Performance & tracing update

· 3 min read
Michael Karg

High level summary

  • Benchmarking: The peformance investigation into the compiler switch to GHC9 is ongoing. Additionally, a roadmap for implementing Consensus QTAs has been developed.
  • Infrastructure: Our workbench has undergone some refactoring to seamlessly integrate its profiles into all available backends.
  • Tracing: Optimization of the new tracing system is ongoing and yielding good performance results.
  • Nomad backend: We developed a new feature for the nomad backend which allows pinning deployments to specific machines.

Low level overview

Benchmarking

Our analysis of the GHC9 build of cardano-node has produced several locations in the code base where the new compiler seems to miss opportunities for optimization. Our hypothesis is, that those can account for the difference in resource usage we observe when benchmarking with a full cluster run. Instructing the compiler on how to perform the optimizations which GHC8 apparently applied out of the box requires further investigation.

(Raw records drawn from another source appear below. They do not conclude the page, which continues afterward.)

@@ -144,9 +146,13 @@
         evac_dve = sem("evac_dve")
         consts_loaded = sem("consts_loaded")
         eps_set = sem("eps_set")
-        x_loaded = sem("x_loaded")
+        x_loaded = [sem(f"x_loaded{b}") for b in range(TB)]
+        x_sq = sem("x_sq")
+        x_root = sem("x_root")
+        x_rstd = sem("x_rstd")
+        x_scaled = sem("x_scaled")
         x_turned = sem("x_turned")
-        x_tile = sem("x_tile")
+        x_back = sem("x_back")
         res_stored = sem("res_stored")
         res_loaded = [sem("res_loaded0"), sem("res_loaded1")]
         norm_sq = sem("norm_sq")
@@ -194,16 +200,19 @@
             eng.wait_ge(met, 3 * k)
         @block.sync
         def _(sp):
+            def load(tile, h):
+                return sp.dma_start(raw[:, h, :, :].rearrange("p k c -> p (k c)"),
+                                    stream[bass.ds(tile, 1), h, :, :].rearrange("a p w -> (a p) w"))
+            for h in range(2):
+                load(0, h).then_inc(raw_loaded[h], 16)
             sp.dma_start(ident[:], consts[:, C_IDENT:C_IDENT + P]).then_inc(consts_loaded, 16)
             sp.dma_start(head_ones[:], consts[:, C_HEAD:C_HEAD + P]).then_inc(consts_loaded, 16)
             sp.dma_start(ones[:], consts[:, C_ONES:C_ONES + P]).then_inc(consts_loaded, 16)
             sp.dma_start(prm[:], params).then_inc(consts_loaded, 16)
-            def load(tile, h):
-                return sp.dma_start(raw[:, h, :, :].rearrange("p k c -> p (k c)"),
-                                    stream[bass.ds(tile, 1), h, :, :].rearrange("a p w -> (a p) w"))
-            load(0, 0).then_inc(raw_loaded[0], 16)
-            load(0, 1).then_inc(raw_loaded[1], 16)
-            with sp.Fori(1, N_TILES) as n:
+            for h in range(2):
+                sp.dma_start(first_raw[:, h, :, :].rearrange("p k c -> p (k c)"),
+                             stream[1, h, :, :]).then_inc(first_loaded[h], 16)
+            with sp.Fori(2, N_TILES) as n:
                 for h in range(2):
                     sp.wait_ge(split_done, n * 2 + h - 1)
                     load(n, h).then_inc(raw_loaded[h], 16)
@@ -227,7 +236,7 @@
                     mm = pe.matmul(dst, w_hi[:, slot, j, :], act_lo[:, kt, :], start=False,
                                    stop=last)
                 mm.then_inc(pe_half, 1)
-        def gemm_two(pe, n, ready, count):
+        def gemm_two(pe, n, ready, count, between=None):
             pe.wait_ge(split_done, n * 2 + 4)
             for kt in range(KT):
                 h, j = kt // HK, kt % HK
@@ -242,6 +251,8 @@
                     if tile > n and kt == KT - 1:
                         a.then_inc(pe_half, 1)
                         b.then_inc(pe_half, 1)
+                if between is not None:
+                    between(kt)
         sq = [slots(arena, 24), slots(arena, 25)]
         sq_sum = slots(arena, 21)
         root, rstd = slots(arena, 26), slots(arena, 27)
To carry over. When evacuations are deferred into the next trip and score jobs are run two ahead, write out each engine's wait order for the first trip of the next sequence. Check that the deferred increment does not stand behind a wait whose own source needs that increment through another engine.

In an effort to define Quantitative Timeliness Agreements (QTAs) on a per-component basis, we have coordinated with the Consensus team and developed a roadmap for providing those on consensus level. Making use of the insight that system-level benchmarks allow, we intend to set up and calibrate a benchmark that can reliably predict a regression or optimization for select metrics before needing full integration into cardano-node. This will help tremendously in various ways: catching regressions much earlier, localizing them much easier, avoiding repeated component integration and much shorter feedback cycle.

Infrastructure

We have worked on seamless integration of our benchmarking profiles into the many available backends that the workbench provides. The goal was to be backend-agnostic, to guarantee that all benchmarking run artifacts be structurally identical as far as their file name, format and location are concerned. This lead to refactoring work and has already landed in master.

Tracing

Much effort went into further optimization of the new tracing system. After working on configuration to align both new and legacy tracing system with regard to their trace frequencies, we could uncover some increase in resource usage. This occurred for corner cases under very heavy load. These cases have been addressed already, and do now surpass the legacy tracing system in terms of performance.

Nomad backend

For reliable benchmarking results it is vital to introduce as few confounding factors as possible when performing runs. This includes hardware and network topology. The nomad backend has been outfitted with a mechanism to pin the nomad job for some node in our benhcmarking cluster to a specific machine instance. This greatly increases confidence in the metrics observed from a run.

Furthermore this feature will detect any change in the underlying hardware or topology so it can be taken into account. The new feature has been merged to master.